Os empresários privados estão a fazer investimentos em montantes de dezenas e centenas de milhões de euros por todo o Trás-os-Montes como há décadas não se via – o Estado (Governo, CCDRN, CIMs, Autarquias Locais) tem a obrigação de acompanhar e complementar estes investimentos com os necessários em água e em vias e caminhos rurais – e em pressão sobre as operadoras para uma boa cobertura de internet!

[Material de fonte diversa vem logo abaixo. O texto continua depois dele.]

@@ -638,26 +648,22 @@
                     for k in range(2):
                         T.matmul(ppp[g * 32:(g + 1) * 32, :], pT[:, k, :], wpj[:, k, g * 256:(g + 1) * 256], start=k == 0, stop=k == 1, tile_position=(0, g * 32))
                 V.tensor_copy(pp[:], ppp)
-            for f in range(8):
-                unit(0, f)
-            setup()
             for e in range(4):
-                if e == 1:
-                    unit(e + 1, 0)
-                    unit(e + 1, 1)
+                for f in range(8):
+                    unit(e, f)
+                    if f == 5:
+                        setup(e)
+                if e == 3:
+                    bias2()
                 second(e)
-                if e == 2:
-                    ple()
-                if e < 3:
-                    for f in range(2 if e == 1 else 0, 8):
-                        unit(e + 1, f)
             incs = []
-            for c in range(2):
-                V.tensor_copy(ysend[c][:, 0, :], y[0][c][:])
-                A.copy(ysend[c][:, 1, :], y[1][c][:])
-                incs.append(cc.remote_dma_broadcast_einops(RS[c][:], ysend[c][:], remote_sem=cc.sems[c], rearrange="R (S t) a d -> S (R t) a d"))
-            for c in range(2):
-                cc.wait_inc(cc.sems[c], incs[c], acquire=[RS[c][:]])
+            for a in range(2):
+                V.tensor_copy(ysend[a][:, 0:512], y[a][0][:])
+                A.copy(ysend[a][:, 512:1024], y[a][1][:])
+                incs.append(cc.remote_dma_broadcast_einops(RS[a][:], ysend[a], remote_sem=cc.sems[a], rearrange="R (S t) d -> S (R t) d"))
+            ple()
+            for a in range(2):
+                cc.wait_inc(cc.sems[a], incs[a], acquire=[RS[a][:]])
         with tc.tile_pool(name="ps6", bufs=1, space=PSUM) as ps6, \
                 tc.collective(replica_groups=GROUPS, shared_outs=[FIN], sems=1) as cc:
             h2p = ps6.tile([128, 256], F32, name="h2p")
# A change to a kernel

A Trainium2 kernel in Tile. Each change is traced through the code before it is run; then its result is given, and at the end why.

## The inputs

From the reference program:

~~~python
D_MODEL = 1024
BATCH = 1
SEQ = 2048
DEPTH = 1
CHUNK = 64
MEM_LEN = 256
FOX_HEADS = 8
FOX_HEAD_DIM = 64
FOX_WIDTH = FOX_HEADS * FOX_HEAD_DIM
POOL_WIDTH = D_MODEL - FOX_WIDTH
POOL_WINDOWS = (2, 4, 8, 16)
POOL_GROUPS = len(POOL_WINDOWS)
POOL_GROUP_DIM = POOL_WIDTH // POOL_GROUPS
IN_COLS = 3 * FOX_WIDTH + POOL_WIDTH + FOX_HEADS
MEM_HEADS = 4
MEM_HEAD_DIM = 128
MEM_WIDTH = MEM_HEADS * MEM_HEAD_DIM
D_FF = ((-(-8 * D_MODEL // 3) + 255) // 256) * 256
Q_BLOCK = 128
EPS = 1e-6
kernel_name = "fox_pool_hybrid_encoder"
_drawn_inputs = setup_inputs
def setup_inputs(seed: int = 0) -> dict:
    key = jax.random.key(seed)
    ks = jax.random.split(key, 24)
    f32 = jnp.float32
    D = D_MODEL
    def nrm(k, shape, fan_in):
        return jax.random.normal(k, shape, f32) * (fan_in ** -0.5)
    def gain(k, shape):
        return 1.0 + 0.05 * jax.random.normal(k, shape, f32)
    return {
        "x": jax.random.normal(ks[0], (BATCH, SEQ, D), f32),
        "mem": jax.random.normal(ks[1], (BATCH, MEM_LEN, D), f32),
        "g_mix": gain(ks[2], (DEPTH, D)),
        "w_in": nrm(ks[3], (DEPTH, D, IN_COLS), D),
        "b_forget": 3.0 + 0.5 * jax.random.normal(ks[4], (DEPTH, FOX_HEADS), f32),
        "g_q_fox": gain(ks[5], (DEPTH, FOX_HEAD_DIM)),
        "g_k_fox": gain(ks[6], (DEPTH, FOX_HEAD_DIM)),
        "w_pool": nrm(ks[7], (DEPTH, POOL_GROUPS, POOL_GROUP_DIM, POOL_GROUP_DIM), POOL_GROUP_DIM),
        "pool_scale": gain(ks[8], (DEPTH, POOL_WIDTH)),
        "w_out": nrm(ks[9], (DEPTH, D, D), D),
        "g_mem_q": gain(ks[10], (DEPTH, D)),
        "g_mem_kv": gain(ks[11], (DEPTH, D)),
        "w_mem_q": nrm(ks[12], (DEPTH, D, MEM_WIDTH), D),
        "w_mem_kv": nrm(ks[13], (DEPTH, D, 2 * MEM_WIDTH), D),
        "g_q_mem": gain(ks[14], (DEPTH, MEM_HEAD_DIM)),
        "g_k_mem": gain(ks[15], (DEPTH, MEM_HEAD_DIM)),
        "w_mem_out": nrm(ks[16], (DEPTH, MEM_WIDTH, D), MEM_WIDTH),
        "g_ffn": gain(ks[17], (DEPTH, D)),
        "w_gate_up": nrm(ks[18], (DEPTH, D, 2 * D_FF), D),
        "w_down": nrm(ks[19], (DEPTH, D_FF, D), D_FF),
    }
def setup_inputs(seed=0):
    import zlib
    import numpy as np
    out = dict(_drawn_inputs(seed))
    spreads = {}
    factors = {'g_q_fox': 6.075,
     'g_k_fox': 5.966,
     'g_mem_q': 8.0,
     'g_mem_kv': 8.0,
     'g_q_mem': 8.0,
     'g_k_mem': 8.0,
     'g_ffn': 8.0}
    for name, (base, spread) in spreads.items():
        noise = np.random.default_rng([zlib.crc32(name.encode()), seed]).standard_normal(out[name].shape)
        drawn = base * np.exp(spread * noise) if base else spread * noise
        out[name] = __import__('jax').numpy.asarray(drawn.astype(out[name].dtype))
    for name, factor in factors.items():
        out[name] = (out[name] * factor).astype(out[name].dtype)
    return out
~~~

E o investir na comunidade e em tudo o que favoreça os laços de comunidade. Não para voltarmos à vida de antigamente – mas para assegurarmos a excelente vida do futuro. Que teremos. Porque nos espera. Uma vida extraordinária, a de podermos viver numa região extraordinária e em condições extraordinárias, porque excelentes, porque merecemos. Com um extraordinário futuro Transmontano. Em Trás-os-Montes!  



[1] Pode ser lido este “hoje” no livro publicado online em https://adriveinmycountry.blogspot.com/2020/03/quartzo-feldspato-e-mica.html

[2] A Paisagem Rural de Bragança (Séculos XIX e XX) in BRAGANÇA na Época Contemporânea, 2 volumes, ed. Câmara Municipal de Bragança, Julho 2013.

[3] Há abundante bibliografia e informação sobre esta tão interessante ocorrência na net! Mas despertámos para o assunto muito antes de haver net, um dia, ao considerarmos o extraordinário das pinturas a óleo de Bruegel com as paisagens tão frias como se do frio de Trás-os-Montes se tratasse, a mesma temperatura ao vê-las em livros e calendários!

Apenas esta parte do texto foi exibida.